Когда затих гром, грохотавший, казалось, где-то еще ближе, почти совсем над ними, Монкс, приподняв голову, наклонился вперед, готовясь выслушать рассказ женщины. Лица всех троих почти соприкасались, когда двое мужчин в нетерпении переглянулись через маленький столик, а женщина тоже наклонилась вперед, чтобы они слышали ее шепот. Тусклые лучи фонаря, падавшие прямо на них, еще усиливали тревожную бледность лиц, и, окруженные густым сумраком и тьмою, они казались призрачными.
— Когда умирала эта женщина, которую мы звали старой Салли, — начала надзирательница, — мы с ней были вдвоем.
— Больше никого при этом не было? — таким же глухим шепотом спросил Монкс. — Ни одной больной старухи или идиотки на соседней кровати? Никого, кто мог бы услышать, а может быть, и понять, о чем идет речь?
— Ни души, — ответила женщина, — мы были одни. Я одна была возле нее, когда пришла смерть.
— Хорошо, — сказал Монкс, пристально в нее всматриваясь. — Дальше.
— Она говорила об одной молодой женщине, — продолжала надзирательница, — которая родила когда-то ребенка не только в той самой комнате, но даже на той самой кровати, на которой она теперь умирала.
— Неужто? — дрожащими губами проговорил Монкс, оглянувшись через плечо. — Проклятье! Какие бывают совпадения!
— Это был тот самый ребенок, о котором он говорил вам вчера вечером, — продолжала надзирательница, небрежно кивнув в сторону своего супруга. — Сиделка обокрала его мать.
— Живую? — спросил Монкс.
— Мертвую, — слегка вздрогнув, ответила женщина. — Она сняла с еще не остывшего тела ту вещь, которую женщина, умирая, просила сберечь для младенца.
— Она продала ее? — воскликнул Монкс вне себя от волнения. — Она ее продала? Где? Когда? Кому? Давно ли?
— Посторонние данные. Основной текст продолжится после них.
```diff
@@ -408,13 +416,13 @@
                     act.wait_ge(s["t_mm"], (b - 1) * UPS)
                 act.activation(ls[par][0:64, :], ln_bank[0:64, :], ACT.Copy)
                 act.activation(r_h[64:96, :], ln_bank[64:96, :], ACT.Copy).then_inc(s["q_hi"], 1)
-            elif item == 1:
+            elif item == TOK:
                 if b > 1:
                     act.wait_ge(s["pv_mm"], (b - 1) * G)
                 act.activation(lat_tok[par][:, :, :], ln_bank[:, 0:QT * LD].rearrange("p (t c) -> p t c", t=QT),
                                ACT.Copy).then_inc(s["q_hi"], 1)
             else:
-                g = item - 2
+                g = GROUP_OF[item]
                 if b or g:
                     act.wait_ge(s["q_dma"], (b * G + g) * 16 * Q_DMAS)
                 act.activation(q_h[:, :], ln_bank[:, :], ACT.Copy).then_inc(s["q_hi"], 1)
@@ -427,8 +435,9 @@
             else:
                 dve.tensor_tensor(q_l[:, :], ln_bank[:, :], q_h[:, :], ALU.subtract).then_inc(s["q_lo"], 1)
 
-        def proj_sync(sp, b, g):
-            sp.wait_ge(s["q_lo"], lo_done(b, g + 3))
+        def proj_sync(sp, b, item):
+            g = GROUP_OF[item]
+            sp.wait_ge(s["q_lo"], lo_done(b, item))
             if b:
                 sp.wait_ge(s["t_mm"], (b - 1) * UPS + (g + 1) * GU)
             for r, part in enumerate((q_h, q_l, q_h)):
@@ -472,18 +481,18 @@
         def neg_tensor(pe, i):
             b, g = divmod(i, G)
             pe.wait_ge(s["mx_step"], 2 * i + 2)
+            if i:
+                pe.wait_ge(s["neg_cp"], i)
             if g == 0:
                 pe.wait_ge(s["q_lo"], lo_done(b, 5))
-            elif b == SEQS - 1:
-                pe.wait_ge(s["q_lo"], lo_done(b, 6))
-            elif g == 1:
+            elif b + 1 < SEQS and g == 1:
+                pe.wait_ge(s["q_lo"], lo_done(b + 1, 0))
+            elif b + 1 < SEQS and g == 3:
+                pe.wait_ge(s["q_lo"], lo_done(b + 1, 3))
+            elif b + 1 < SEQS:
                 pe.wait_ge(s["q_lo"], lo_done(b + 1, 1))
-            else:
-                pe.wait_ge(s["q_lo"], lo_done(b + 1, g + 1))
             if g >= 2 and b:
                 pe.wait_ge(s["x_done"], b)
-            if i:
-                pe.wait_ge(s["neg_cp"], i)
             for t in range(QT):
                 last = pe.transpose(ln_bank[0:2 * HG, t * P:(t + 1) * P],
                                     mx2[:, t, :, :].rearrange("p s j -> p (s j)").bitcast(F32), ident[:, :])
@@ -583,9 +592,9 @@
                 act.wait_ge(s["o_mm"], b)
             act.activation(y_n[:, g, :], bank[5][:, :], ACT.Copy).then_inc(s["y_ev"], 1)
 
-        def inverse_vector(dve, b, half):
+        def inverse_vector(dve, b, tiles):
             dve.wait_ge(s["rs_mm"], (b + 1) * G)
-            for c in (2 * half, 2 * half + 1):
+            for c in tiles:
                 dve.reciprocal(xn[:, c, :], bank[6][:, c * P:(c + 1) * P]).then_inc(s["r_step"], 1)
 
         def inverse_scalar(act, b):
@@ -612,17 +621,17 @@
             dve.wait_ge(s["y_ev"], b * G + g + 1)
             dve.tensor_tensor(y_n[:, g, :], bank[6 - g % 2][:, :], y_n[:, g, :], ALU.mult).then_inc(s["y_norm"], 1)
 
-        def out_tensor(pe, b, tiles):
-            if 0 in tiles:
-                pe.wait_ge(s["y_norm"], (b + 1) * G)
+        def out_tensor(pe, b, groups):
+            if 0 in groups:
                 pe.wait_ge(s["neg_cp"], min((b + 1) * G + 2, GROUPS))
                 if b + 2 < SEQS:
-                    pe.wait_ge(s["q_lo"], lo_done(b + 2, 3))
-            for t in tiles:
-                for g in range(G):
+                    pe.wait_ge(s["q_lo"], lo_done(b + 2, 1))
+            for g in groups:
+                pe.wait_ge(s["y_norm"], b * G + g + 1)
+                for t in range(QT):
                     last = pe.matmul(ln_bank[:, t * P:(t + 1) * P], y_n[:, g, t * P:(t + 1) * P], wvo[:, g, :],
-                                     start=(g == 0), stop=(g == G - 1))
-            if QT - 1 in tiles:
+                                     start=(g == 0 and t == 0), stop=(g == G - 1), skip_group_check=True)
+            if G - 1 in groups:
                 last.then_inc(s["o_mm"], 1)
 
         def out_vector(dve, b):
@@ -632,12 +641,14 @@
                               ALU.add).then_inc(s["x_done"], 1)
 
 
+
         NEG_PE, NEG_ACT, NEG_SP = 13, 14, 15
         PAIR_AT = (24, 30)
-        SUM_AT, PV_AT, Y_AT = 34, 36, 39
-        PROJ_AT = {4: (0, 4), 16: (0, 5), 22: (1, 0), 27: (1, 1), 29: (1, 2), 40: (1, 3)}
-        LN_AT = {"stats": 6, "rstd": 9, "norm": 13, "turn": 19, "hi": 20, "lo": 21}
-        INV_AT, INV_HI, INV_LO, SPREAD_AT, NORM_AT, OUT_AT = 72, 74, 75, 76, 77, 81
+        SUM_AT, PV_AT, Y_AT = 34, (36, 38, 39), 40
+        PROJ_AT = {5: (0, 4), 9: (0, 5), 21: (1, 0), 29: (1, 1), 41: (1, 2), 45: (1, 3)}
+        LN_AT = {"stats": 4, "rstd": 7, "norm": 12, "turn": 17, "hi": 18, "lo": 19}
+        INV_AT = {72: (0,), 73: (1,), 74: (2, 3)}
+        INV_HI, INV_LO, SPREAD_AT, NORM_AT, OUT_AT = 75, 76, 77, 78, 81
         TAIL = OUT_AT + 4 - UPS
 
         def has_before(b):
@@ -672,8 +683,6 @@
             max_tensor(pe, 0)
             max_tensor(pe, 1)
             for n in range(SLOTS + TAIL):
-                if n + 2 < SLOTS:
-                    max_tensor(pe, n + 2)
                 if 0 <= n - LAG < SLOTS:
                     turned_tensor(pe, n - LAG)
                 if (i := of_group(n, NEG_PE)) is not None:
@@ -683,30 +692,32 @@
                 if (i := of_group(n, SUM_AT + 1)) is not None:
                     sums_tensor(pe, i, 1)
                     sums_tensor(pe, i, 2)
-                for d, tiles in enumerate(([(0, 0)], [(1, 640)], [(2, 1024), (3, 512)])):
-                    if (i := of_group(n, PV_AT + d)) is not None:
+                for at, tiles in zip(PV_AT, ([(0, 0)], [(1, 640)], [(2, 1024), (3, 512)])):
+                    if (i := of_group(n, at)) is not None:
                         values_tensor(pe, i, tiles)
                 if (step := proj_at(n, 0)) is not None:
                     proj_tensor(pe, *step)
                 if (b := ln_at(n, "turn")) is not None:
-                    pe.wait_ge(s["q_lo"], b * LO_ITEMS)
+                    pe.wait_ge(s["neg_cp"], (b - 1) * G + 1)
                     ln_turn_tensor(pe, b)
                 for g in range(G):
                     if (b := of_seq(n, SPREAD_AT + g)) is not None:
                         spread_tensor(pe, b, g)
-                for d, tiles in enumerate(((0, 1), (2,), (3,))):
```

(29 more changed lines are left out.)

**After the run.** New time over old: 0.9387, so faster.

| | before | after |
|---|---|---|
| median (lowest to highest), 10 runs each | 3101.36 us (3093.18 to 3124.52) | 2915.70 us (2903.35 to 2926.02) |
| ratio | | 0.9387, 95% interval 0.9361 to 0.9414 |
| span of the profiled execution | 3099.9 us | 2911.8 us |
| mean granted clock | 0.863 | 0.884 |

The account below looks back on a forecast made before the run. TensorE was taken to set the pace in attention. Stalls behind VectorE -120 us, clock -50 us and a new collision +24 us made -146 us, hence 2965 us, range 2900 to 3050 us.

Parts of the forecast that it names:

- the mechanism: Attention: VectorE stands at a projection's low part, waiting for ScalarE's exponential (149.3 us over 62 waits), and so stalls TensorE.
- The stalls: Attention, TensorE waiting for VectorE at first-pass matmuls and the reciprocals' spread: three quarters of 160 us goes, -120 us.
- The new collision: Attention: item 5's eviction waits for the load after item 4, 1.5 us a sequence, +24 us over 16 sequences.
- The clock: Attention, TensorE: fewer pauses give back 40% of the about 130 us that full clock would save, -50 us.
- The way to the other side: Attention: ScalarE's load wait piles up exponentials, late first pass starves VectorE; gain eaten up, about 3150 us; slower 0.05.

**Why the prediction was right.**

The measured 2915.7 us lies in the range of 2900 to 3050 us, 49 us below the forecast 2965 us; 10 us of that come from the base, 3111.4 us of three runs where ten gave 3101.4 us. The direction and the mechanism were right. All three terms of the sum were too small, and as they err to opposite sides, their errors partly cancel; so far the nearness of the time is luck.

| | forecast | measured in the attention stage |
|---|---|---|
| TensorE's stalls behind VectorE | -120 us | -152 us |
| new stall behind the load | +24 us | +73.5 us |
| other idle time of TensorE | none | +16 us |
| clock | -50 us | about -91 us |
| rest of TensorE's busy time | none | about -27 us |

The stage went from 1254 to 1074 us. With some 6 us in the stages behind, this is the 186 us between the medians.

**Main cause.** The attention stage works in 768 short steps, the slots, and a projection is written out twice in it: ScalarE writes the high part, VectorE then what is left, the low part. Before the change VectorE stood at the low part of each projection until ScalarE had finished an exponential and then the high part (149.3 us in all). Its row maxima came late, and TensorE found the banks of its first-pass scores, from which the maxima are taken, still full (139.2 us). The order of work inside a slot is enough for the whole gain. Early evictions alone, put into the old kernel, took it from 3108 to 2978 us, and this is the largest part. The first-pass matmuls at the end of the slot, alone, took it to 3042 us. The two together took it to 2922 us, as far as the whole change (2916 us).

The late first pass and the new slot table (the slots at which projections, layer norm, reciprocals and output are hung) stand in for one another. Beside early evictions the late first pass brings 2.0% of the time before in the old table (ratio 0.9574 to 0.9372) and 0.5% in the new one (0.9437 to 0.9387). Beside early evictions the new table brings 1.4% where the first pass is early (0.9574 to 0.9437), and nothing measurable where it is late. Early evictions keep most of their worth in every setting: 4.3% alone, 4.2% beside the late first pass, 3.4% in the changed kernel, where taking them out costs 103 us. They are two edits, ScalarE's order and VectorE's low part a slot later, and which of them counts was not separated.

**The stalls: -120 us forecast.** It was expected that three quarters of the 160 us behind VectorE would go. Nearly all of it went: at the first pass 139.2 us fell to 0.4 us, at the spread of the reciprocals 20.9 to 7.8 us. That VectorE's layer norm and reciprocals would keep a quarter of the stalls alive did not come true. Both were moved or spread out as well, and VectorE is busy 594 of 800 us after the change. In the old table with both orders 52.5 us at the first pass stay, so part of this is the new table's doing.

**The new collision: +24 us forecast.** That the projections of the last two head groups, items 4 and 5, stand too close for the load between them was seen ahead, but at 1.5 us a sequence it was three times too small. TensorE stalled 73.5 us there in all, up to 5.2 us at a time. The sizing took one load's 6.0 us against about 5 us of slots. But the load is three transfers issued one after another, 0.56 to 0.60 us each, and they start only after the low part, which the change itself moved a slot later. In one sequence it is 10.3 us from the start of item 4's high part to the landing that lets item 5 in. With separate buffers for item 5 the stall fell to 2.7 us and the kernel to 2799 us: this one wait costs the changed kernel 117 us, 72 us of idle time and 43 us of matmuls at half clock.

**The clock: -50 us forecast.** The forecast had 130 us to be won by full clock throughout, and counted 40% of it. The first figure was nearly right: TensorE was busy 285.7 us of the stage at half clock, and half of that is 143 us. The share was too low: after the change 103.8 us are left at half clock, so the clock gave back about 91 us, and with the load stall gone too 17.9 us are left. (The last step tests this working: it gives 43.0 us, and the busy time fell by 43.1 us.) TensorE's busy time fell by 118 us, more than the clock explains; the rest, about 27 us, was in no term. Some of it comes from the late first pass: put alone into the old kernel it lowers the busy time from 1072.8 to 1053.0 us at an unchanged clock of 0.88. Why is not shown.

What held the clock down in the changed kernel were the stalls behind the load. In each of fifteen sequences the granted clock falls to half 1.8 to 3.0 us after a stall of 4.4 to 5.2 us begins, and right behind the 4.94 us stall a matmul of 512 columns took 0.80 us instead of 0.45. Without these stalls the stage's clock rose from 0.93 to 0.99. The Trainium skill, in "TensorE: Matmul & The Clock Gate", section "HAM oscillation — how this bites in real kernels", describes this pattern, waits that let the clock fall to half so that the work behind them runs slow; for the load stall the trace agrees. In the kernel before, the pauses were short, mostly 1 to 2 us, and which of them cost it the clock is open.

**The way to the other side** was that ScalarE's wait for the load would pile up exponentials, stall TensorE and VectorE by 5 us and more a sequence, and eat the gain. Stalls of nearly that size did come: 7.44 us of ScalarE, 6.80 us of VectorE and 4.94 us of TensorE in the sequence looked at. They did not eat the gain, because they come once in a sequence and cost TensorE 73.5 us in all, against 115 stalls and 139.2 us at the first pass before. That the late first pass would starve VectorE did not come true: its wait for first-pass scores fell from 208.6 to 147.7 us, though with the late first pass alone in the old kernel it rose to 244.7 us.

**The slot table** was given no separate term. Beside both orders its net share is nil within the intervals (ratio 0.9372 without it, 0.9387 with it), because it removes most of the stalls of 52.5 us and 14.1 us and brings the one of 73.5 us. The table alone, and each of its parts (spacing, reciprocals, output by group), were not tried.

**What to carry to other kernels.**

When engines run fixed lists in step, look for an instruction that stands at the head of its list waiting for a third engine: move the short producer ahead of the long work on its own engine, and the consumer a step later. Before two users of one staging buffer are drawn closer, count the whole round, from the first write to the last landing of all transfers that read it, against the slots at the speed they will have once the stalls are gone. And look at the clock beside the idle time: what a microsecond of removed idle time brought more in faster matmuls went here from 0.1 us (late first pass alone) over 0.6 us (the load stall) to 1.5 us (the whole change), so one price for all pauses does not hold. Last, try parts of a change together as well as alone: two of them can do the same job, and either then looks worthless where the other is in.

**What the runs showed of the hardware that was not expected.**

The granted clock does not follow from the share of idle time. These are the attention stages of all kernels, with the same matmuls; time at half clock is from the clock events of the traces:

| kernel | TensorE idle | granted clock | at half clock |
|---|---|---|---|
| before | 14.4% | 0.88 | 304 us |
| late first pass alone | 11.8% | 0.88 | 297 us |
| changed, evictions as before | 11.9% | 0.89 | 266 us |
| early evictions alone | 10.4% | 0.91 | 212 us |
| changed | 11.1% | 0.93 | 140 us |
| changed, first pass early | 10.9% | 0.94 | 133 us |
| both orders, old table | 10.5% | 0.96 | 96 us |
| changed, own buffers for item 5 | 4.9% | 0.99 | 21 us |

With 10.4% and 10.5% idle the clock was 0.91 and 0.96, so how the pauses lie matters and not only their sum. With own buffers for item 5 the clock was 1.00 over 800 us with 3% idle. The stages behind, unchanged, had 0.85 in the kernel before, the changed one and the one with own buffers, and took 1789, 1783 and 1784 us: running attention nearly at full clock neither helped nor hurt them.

— С великим трудом рассказав мне, что она сделала, — продолжала надзирательница, — она откинулась на спину и умерла.
— И ни слова больше не сказала? — воскликнул Монкс голосом, казавшимся еще более злобным благодаря тому, что он был приглушен. — Ложь! Со мной шутки плохи. Она еще что-то сказала. Я вас обоих прикончу, но узнаю, что именно.
— Она не вымолвила больше ни словечка, — сказала женщина, по-видимому ничуть не испуганная (чего отнюдь нельзя было сказать о мистере Бамбле) яростью этого странного человека. — Она изо всех сил уцепилась за мое платье, а когда я увидела, что она умерла, я разжала ее руку и нашла в ней грязный клочок бумаги.
— И в нем было… — прервал Монкс, наклоняясь вперед.
— Ничего в нем не было, — ответила женщина. — Это была закладная квитанция.
— На какую вещь? — спросил Монкс.
— Скоро узнаете, — ответила женщина. — Сначала она хранила драгоценную безделушку, надеясь, наверно, как-нибудь получше ее пристроить, а потом заложила и наскребывала деньги, из года в год выплачивая проценты ростовщику, чтобы она не ушла из ее рук. Значит, если бы что-нибудь подвернулось, ее всегда можно было выкупить. Но ничего не подвертывалось, и, как я вам уже сказала, она умерла, сжимая в руке клочок пожелтевшей бумаги. Срок истекал через два дня. Я тоже подумала, что, может быть, со временем что-нибудь подвернется, и выкупила заклад.